The combined size
of the federal, provincial, and municipal governments increased in all
but two provinces over the 2007 to 2019 period relative
to the sizes of their
economies, finds
a new study released today by the Fraser Institute, an independent, non-partisan
Canadian public policy
think-tank.
“The
size of government increased in eight of ten
provinces and the country as a whole going into the pandemic,”
said Alex
Whalen, policy analyst at the
Fraser Institute and co-author of
The Size of
Government in Canada
in 2019.
The study
measures federal, provincial, and local
government
spending in each province as a share of the
economy (GDP) from 2007
to 2019, the most recent year of comparable data.
Both 2007
and 2019 preceded a recession and thus provide an opportunity to compare
like-years.
It finds
that
government size grew in every province except Saskatchewan and Prince Edward
Island during that
period.

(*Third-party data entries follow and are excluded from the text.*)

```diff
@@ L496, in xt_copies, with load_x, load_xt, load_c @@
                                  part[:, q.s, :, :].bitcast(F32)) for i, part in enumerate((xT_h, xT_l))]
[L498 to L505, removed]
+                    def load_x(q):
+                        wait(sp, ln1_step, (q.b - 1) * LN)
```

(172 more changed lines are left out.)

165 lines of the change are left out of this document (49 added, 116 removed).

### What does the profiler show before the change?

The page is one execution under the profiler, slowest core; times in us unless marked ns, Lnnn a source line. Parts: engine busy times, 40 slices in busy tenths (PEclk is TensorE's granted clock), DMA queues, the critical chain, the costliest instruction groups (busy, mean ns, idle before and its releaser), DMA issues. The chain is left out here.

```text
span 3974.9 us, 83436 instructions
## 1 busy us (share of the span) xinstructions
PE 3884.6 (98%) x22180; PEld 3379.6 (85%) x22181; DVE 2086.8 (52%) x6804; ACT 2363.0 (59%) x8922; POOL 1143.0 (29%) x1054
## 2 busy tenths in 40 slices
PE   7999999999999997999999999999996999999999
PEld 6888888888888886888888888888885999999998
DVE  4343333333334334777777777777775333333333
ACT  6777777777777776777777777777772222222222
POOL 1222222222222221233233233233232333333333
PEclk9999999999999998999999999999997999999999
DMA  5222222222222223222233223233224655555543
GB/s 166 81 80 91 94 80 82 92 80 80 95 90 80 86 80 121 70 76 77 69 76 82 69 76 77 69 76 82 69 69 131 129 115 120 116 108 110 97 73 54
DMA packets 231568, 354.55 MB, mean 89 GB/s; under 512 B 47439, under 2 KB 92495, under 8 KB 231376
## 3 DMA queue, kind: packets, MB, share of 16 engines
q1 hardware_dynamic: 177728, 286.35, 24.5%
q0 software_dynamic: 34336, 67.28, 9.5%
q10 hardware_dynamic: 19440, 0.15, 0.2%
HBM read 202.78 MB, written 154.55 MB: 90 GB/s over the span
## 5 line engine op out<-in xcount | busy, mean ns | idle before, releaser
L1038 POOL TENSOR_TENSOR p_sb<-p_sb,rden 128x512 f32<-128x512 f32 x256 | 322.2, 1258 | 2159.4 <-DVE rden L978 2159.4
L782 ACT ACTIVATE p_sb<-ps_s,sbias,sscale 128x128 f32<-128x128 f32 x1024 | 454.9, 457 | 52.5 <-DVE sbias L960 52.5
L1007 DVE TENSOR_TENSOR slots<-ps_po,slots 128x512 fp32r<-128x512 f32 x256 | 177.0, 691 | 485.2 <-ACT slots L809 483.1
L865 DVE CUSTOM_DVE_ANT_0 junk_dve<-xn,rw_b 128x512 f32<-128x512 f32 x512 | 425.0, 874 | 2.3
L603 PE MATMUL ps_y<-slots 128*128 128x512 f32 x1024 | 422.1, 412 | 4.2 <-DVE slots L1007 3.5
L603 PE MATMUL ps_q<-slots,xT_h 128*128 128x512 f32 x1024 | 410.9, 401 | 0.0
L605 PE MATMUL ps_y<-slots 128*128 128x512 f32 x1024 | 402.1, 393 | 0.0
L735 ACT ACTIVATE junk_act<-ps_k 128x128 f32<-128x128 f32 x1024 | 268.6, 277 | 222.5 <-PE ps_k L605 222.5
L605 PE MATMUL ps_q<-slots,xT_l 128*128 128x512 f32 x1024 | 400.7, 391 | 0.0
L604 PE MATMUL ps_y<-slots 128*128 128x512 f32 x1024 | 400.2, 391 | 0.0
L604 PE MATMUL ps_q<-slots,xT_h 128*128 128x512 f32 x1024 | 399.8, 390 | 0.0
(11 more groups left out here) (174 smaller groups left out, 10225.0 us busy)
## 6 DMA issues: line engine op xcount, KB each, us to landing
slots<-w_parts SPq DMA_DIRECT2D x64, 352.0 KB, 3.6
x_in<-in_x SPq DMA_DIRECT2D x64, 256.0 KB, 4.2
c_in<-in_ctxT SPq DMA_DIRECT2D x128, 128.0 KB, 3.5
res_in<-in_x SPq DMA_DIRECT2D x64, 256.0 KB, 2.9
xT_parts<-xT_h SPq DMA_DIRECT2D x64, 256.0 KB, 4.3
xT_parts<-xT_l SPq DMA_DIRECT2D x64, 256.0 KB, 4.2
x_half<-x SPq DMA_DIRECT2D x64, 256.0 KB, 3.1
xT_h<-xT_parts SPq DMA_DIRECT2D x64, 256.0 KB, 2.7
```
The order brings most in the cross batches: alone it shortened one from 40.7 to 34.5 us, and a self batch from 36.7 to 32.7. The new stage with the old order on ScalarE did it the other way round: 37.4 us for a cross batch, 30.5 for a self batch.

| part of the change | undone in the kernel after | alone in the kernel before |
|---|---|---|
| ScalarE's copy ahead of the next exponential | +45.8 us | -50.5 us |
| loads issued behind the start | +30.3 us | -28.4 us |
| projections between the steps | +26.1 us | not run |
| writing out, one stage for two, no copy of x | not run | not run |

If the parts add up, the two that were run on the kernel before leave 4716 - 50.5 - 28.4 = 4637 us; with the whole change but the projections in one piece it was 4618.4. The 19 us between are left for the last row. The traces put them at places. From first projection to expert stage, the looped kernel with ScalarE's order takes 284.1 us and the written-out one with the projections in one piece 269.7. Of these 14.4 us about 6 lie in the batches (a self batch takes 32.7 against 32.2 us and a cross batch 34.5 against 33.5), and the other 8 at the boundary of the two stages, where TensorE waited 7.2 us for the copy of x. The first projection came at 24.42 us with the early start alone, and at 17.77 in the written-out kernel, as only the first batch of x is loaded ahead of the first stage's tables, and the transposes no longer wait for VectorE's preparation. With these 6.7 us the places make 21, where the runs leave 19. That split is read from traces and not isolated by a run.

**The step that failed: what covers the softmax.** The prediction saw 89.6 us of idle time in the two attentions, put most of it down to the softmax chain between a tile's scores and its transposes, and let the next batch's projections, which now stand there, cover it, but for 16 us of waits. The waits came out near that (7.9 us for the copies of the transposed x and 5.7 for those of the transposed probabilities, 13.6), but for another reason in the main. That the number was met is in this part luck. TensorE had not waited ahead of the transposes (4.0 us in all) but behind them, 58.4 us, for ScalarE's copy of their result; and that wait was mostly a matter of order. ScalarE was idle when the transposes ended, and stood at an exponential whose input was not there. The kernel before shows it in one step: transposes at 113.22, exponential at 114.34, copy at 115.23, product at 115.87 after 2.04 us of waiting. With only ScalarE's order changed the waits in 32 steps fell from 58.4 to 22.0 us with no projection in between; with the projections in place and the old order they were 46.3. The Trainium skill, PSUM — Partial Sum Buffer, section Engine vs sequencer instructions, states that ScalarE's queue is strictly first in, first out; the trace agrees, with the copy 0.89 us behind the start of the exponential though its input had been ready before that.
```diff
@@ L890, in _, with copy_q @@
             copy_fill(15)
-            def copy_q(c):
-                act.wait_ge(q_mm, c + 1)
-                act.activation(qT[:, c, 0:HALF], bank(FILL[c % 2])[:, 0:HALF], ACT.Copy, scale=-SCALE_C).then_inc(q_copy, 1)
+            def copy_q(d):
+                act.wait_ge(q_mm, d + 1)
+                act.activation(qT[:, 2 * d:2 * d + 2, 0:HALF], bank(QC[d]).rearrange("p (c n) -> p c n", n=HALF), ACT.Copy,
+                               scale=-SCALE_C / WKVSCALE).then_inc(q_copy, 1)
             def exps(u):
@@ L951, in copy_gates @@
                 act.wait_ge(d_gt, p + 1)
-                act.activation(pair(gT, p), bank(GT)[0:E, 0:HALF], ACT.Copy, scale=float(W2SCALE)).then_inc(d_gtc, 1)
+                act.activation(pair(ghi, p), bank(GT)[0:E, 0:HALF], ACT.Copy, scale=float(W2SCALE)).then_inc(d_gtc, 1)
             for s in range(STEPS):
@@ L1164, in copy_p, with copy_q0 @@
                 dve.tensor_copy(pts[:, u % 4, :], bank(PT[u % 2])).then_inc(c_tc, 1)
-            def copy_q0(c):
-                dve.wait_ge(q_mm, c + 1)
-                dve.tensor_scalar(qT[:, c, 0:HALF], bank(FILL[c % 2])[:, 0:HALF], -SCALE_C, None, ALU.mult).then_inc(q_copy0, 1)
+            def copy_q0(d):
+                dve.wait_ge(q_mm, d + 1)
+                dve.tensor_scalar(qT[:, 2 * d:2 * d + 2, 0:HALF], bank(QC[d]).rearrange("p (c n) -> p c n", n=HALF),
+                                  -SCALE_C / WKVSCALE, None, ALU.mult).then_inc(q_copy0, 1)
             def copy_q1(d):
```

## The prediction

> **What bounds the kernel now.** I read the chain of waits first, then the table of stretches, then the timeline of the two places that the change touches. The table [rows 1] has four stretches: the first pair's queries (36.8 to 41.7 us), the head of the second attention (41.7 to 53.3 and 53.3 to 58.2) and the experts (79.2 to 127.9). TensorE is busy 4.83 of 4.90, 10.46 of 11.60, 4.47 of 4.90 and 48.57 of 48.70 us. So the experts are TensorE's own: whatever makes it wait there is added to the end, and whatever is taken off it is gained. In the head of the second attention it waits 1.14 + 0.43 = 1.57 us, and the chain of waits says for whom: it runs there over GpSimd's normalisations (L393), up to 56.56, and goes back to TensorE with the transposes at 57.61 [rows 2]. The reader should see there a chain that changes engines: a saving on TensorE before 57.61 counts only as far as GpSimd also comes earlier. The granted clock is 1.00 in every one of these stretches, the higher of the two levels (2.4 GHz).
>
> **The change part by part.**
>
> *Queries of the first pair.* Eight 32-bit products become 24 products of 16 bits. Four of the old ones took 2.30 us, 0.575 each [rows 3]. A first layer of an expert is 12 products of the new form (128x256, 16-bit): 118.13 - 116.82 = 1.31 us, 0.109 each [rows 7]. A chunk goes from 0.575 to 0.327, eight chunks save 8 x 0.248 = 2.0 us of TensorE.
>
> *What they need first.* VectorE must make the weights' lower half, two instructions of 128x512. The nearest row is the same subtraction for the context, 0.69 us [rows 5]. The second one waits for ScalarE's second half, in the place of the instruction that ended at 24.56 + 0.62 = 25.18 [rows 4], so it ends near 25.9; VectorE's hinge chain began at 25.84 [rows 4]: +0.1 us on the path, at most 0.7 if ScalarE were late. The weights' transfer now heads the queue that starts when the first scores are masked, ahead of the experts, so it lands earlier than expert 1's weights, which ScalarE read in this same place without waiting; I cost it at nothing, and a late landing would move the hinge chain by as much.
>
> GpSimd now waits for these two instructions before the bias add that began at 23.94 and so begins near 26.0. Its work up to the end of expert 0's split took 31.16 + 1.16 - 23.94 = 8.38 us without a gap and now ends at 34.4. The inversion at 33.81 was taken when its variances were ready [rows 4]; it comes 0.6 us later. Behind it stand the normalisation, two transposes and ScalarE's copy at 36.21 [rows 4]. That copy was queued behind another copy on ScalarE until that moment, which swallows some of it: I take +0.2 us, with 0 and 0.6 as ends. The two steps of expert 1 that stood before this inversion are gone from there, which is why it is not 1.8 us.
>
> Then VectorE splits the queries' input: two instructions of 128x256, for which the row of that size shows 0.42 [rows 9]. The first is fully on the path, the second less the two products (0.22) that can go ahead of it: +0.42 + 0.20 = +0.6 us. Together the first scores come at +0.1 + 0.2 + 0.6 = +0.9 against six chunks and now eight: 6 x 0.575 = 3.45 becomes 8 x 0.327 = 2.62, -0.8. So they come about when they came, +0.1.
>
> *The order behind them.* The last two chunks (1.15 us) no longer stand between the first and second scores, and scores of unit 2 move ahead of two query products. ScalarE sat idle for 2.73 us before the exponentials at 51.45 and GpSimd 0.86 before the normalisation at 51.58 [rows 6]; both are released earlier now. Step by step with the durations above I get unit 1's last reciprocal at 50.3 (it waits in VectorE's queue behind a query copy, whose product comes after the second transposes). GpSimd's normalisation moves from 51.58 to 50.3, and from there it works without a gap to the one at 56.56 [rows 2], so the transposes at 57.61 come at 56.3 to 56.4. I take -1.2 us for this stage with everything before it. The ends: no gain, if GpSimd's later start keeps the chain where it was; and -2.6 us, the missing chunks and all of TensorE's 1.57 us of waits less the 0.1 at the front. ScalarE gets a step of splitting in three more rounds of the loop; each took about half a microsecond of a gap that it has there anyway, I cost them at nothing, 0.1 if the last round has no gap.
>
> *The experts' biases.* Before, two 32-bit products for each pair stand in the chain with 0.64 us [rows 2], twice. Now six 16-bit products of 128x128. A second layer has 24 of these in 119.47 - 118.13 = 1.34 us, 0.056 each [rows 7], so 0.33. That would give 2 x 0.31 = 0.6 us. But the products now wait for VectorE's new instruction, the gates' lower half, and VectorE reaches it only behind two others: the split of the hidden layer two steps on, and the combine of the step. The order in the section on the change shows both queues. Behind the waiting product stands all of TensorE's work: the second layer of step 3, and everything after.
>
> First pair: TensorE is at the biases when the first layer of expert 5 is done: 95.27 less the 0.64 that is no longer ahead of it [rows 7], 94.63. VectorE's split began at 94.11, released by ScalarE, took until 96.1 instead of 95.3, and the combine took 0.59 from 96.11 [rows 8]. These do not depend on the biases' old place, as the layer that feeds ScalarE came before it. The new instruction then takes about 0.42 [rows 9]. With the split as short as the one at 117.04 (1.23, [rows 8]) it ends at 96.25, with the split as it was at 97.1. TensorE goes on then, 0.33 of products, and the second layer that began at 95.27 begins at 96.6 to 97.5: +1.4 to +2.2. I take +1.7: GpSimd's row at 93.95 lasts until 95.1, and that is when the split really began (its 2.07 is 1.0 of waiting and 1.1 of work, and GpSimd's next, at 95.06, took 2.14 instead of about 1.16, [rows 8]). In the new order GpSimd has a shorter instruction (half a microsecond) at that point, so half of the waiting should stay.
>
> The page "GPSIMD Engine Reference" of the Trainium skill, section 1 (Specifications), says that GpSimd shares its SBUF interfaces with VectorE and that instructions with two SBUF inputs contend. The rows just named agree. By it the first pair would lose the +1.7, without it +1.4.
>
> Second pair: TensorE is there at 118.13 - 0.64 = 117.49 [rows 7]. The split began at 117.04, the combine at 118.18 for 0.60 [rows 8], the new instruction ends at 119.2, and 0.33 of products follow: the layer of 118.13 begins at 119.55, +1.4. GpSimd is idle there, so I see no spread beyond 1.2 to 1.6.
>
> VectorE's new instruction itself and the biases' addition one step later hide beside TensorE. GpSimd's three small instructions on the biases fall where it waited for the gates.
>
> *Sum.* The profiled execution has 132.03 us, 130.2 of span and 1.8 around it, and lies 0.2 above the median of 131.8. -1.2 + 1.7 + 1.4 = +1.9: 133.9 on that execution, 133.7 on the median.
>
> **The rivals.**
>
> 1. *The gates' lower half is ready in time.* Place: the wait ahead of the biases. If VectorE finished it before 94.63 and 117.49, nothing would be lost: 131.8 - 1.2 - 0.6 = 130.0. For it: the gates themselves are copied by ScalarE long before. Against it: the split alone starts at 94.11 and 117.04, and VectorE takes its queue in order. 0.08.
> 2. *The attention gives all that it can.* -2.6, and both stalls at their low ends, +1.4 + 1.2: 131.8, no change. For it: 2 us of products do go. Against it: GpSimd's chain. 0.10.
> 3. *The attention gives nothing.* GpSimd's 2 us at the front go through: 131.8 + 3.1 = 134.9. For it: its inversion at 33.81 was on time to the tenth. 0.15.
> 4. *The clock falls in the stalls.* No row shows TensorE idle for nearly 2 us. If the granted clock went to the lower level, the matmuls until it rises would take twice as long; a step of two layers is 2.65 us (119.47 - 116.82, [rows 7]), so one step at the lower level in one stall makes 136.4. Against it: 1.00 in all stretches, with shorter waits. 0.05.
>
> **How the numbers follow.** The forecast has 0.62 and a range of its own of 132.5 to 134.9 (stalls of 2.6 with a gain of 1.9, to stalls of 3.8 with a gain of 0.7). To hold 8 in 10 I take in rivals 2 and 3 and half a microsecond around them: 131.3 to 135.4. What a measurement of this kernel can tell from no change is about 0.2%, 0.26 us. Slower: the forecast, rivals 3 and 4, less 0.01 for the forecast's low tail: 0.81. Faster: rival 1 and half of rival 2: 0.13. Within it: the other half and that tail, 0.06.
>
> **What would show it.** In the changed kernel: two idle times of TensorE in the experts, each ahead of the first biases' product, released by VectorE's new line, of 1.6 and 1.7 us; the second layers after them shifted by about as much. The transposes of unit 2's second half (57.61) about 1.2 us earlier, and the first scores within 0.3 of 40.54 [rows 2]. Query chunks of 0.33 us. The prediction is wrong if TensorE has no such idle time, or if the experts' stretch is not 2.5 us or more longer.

In
2019, the
size of government relative to the economy as a whole across
Canada ranged
from a
low of 29.7 per cent
in Alberta to a
high of 60.2
per cent in
Nova Scotia,
and was 40.4 per cent for Canada as a whole.
Previous
research has shown that the size of government (as
a share of the economy) to maximize economic
growth and social progress is
between 26 and
30 per cent of the economy (GDP). When governments exceed
that size, it imposes negative
effects on
the economy, such as
crowding out
private sector investment, but without providing
proportionate
benefits such as greater social progress.
Crucially,
the data used in the analysis is prior to COVID-19
and recession-related
spending, meaning the size of government already exceeded the optimal
size prior to
the current spike in spending.
“It’s important
to understand just how
much governments
across Canada have grown in recent years, and what impact that might
have on our economic recovery moving forward,” said Whalen.